• _TASK DETAILS_:
In the data that follows, count every line holding the string "stream" and give the count alone.

=== THE INPUT ===

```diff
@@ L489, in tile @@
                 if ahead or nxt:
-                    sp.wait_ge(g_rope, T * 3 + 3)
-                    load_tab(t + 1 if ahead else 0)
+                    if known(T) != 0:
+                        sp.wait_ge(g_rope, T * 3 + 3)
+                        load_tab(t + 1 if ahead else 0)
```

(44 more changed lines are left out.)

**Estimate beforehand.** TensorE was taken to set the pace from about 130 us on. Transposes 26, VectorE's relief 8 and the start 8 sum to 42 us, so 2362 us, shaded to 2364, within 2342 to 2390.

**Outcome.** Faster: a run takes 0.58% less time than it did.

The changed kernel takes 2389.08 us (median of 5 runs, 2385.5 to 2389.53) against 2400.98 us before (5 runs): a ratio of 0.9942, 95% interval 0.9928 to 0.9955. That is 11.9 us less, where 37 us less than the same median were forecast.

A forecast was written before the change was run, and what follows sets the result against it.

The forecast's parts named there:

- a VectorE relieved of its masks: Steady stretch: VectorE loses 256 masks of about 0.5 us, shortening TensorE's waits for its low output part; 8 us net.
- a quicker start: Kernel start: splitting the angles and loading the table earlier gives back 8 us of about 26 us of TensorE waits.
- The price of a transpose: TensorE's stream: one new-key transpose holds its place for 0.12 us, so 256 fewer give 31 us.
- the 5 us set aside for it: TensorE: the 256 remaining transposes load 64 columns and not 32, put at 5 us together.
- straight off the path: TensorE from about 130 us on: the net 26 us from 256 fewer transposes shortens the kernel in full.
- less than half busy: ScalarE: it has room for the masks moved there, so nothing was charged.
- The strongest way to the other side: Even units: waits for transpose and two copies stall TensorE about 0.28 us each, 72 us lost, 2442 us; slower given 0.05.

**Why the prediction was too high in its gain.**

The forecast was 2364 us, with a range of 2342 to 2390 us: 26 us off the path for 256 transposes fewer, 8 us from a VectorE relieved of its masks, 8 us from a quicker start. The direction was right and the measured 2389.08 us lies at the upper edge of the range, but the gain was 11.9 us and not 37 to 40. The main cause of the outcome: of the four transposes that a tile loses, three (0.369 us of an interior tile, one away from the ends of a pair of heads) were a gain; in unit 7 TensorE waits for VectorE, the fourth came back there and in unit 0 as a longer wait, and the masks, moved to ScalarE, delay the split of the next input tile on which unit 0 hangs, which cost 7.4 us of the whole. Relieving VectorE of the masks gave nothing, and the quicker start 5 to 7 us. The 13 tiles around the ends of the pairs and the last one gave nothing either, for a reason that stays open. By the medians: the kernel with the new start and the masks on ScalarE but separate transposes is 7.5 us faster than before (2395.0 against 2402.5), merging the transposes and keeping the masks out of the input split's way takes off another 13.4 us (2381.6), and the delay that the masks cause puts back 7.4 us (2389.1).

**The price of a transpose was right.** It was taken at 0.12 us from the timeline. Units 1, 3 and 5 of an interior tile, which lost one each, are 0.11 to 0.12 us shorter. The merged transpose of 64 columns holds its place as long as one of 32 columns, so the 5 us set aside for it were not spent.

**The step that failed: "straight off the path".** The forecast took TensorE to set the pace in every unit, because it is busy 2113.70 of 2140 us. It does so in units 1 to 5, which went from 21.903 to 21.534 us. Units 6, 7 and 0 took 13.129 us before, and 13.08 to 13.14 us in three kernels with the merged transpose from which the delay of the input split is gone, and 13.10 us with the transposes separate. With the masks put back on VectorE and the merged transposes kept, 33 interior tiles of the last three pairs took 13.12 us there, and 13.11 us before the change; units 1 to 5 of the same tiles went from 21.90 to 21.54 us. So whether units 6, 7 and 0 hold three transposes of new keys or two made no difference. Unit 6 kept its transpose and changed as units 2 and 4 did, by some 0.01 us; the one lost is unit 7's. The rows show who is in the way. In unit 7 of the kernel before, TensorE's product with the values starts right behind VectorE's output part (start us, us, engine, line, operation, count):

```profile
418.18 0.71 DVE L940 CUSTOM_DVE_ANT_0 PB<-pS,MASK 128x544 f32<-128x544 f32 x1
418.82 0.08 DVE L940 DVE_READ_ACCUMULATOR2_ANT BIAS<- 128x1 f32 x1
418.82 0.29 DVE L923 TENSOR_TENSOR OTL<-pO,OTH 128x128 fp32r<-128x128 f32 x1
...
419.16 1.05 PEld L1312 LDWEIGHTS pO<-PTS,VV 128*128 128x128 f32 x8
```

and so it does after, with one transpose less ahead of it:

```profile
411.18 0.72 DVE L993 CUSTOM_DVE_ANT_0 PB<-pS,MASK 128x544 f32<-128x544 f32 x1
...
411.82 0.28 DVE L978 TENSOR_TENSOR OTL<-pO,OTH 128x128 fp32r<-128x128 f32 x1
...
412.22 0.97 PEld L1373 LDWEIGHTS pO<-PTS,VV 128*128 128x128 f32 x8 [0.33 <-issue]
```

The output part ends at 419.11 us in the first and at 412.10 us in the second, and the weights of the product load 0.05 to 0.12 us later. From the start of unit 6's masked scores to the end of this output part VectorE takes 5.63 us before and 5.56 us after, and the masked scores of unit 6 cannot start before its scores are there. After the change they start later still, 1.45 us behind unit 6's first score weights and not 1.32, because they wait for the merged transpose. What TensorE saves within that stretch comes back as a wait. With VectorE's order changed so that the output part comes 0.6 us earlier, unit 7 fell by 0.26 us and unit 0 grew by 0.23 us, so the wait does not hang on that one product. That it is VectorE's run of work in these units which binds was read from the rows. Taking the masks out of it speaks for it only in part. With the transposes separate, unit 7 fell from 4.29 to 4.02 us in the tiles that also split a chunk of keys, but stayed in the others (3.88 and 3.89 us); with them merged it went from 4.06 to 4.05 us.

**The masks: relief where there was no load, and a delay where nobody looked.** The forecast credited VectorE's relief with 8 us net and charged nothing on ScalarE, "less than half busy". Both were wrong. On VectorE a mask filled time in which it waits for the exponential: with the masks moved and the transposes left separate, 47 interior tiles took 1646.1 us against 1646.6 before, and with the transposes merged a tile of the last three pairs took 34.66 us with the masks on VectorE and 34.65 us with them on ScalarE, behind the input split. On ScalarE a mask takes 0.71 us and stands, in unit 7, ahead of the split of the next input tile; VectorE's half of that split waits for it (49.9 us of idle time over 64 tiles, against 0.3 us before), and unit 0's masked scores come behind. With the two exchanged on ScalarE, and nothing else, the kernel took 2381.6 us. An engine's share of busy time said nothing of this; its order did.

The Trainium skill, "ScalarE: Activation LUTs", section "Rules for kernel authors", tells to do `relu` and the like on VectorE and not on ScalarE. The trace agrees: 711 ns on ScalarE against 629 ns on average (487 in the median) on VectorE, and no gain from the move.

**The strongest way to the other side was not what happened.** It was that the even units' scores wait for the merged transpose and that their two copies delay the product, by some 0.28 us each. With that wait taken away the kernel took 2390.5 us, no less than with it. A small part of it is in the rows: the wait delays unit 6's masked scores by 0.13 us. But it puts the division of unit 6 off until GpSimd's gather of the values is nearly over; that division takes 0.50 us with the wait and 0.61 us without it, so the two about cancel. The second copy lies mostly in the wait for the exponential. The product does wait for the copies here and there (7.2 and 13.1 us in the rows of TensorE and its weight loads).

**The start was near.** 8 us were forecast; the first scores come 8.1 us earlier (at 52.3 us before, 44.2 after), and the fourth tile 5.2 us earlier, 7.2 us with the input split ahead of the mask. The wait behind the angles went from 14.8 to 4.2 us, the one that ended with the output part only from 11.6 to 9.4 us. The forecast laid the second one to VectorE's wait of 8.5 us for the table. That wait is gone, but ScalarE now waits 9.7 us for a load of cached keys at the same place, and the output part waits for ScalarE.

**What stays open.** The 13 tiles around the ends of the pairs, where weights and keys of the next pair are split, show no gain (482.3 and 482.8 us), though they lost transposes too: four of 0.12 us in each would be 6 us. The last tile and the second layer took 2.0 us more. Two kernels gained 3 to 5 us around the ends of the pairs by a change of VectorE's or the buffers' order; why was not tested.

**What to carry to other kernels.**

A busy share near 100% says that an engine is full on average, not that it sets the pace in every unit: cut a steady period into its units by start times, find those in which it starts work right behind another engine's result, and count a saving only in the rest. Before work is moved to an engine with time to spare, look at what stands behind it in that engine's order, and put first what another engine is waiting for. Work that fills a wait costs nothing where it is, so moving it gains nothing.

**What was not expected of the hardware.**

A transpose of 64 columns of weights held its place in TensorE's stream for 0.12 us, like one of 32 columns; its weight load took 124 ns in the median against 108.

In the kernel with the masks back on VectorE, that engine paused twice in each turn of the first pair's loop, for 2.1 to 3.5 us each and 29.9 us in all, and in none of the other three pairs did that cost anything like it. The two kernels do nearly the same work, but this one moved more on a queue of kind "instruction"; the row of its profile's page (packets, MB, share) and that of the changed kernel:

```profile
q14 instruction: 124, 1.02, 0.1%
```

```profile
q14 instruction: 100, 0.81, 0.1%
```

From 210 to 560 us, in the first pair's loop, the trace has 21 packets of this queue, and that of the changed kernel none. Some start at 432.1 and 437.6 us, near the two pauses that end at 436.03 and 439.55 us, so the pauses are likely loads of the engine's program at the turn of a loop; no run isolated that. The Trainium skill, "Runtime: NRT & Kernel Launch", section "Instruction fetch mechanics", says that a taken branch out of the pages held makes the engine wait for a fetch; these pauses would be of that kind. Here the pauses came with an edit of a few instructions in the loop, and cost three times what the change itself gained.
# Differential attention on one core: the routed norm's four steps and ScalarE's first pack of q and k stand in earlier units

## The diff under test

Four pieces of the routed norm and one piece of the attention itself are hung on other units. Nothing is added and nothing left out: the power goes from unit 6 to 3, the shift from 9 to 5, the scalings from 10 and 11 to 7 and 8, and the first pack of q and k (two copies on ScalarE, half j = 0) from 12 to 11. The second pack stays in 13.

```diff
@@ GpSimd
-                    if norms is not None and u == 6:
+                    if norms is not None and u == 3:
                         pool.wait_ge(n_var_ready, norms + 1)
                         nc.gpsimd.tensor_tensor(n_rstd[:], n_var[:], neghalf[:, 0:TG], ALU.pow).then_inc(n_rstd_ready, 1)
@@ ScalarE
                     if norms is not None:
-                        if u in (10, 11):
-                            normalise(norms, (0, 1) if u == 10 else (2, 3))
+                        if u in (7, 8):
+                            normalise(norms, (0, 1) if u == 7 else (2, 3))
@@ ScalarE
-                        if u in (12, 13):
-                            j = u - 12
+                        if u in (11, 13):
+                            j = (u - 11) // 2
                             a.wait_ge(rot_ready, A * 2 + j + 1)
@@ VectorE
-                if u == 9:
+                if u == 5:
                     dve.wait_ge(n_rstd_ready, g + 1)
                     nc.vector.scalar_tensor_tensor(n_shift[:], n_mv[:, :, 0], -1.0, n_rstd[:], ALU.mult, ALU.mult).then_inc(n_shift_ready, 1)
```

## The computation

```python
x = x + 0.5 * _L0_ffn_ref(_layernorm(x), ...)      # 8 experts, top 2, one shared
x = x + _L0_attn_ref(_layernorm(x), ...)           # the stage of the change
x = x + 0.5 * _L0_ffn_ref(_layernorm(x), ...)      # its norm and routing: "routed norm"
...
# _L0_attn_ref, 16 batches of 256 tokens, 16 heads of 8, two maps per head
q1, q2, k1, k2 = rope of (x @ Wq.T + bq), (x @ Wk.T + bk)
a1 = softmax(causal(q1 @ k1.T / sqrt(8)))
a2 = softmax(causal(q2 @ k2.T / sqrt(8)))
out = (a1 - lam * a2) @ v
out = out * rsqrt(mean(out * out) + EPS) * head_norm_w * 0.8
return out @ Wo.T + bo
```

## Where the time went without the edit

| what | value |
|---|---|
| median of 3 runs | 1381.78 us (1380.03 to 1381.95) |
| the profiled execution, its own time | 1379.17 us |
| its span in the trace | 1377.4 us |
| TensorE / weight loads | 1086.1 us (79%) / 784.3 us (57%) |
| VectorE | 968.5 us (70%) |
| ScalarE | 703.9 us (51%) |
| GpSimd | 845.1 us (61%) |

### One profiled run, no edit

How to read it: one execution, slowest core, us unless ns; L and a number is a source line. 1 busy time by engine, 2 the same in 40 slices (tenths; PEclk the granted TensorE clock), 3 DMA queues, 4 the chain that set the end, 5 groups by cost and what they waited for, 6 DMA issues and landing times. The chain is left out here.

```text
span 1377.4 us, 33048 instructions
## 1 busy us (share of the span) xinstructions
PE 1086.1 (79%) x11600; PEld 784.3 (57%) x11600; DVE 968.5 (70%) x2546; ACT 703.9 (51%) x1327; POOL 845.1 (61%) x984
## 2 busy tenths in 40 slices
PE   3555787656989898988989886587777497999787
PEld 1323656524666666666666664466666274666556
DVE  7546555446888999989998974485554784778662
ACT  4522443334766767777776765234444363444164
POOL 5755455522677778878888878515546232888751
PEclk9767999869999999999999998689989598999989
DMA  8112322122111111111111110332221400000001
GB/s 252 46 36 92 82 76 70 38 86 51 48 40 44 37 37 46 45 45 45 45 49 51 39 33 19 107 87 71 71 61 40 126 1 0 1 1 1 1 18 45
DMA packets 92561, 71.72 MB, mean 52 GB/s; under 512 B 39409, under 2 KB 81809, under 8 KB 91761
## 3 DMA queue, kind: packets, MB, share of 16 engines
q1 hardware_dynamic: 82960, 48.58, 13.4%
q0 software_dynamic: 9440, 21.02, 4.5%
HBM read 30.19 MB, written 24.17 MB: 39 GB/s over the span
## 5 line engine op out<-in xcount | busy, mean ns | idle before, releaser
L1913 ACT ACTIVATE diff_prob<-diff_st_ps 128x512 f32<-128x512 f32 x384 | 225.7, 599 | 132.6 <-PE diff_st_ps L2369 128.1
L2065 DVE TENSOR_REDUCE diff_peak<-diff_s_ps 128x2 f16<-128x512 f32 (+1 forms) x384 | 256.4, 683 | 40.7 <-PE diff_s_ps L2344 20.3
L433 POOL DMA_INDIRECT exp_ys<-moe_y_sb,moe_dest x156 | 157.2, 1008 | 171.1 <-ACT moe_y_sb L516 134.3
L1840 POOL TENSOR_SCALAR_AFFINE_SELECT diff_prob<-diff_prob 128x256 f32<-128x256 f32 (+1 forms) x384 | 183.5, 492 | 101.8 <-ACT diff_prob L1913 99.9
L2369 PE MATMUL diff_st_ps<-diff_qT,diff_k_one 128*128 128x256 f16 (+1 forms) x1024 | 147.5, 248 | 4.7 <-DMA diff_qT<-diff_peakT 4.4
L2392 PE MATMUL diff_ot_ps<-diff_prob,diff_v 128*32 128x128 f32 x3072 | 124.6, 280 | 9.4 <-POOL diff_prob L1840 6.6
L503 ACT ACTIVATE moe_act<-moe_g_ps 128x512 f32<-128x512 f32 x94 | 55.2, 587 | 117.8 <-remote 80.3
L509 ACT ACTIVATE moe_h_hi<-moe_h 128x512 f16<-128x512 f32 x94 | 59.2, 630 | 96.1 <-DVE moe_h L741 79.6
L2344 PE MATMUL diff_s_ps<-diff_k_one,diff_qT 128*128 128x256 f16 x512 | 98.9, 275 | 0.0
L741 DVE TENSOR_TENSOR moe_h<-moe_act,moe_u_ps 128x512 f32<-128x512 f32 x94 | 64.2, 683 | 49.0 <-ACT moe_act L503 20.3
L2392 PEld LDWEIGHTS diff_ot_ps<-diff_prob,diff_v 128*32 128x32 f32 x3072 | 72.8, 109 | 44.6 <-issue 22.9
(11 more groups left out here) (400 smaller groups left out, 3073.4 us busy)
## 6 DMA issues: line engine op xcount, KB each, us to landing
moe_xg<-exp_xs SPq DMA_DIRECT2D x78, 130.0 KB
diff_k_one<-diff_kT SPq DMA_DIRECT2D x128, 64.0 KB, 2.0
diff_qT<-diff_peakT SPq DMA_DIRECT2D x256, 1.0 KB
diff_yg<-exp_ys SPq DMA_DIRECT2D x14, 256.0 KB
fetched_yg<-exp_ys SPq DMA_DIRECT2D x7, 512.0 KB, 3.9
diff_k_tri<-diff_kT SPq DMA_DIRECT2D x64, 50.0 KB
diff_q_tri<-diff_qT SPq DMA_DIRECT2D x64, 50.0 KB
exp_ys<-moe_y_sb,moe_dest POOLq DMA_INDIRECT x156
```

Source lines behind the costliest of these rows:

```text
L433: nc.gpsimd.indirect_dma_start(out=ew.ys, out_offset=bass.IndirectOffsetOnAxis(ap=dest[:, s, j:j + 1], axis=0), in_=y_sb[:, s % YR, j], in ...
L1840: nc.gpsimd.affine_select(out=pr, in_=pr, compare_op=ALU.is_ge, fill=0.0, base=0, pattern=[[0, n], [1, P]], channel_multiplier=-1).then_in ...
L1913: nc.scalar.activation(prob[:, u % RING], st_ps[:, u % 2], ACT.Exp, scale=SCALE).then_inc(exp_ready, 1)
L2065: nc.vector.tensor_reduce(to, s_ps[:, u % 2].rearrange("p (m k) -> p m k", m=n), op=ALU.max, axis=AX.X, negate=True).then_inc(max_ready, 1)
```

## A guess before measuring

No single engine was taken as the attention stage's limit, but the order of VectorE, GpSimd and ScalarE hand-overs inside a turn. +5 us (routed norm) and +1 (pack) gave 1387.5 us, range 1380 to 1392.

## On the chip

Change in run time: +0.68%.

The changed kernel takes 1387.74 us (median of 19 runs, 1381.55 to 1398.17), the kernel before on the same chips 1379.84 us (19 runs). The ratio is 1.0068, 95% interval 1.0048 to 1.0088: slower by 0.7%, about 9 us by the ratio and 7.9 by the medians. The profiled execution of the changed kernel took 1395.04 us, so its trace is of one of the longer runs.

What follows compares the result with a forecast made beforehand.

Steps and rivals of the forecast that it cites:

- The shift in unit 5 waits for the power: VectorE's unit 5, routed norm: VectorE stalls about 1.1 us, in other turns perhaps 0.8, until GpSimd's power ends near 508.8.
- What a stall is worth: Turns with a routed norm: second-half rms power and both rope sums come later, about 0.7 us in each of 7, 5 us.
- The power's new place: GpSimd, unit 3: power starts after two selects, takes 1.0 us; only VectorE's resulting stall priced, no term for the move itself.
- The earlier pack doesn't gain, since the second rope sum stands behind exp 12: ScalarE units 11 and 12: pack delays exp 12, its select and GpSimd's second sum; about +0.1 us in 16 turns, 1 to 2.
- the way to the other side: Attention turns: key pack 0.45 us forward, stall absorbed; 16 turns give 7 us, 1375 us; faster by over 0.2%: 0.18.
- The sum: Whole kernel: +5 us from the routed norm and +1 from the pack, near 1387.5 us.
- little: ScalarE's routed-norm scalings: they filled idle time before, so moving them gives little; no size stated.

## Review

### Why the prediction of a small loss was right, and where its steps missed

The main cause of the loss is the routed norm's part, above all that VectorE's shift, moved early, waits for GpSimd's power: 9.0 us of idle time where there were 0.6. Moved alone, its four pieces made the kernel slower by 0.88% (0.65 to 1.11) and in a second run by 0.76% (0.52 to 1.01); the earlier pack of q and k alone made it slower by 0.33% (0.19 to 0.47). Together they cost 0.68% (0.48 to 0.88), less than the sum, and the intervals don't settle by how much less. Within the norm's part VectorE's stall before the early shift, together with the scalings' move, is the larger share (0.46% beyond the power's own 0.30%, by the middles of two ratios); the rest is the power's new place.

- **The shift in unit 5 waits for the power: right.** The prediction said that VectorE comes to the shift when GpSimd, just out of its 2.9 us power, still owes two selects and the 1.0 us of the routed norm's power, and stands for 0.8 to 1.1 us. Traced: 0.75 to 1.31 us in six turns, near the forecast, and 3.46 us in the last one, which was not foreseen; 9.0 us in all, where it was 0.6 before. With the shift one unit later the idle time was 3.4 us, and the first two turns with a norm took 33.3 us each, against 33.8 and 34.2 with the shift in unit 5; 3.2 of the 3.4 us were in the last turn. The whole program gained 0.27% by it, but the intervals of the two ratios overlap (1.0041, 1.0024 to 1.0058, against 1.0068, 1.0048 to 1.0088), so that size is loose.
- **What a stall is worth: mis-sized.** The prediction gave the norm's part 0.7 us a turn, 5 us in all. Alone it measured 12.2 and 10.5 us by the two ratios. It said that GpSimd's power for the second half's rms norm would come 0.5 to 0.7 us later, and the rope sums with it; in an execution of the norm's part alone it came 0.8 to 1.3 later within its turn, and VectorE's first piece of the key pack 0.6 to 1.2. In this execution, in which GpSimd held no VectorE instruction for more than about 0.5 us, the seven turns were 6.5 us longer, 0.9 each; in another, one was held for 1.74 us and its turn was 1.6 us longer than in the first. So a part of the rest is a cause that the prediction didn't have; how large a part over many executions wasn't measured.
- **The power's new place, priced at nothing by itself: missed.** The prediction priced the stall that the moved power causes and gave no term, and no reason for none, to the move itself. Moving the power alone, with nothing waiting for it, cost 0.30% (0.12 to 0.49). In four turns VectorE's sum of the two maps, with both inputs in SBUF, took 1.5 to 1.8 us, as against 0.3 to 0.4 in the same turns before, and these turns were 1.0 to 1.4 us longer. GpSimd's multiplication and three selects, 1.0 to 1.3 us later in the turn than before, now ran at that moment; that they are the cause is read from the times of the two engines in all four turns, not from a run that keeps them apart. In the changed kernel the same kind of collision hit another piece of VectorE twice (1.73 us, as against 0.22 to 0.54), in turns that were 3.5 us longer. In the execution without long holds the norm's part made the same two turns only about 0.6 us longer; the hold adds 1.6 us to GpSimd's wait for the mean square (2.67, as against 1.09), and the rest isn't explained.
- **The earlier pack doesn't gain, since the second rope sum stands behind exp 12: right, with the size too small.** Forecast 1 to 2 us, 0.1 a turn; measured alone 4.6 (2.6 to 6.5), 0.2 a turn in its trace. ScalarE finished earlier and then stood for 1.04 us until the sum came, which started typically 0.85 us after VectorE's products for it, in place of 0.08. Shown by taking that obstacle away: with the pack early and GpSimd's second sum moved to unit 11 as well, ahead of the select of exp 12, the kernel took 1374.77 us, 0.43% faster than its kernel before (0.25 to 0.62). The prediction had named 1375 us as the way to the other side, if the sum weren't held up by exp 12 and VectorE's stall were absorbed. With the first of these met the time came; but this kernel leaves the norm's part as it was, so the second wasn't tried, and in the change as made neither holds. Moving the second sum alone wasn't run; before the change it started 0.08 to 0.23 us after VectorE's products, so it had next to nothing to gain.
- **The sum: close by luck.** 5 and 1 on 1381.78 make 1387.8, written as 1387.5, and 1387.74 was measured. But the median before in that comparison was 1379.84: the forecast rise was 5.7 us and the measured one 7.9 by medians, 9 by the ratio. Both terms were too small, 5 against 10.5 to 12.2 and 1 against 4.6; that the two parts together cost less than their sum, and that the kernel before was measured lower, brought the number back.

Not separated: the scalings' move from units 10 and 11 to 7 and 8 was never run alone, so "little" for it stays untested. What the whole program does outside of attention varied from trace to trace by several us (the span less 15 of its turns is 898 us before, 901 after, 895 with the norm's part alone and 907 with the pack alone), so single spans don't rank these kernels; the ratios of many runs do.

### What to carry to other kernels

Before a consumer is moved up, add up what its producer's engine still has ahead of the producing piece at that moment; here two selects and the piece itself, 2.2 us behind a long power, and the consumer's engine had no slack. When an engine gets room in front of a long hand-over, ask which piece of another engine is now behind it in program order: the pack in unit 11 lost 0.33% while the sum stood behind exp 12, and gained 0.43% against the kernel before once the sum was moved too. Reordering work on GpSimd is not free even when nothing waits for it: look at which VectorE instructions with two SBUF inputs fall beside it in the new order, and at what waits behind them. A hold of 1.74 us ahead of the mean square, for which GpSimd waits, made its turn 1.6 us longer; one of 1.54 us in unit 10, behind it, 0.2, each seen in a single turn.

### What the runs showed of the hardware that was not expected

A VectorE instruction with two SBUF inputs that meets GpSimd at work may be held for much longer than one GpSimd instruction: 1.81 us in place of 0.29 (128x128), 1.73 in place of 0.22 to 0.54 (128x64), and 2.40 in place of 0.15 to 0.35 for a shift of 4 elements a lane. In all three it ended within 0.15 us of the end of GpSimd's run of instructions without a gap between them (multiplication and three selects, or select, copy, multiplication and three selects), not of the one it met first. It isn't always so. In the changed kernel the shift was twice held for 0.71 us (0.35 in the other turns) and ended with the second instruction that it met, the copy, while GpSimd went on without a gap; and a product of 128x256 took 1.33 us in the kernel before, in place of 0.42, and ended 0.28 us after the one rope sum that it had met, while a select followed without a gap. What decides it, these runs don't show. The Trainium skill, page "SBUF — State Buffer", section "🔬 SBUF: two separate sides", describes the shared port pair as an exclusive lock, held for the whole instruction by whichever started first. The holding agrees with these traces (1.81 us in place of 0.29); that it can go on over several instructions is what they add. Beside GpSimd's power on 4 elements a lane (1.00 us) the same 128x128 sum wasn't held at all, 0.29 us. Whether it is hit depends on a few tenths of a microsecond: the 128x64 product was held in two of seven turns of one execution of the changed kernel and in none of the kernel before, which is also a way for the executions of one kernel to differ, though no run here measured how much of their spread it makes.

===

• _RESPONSE_:
2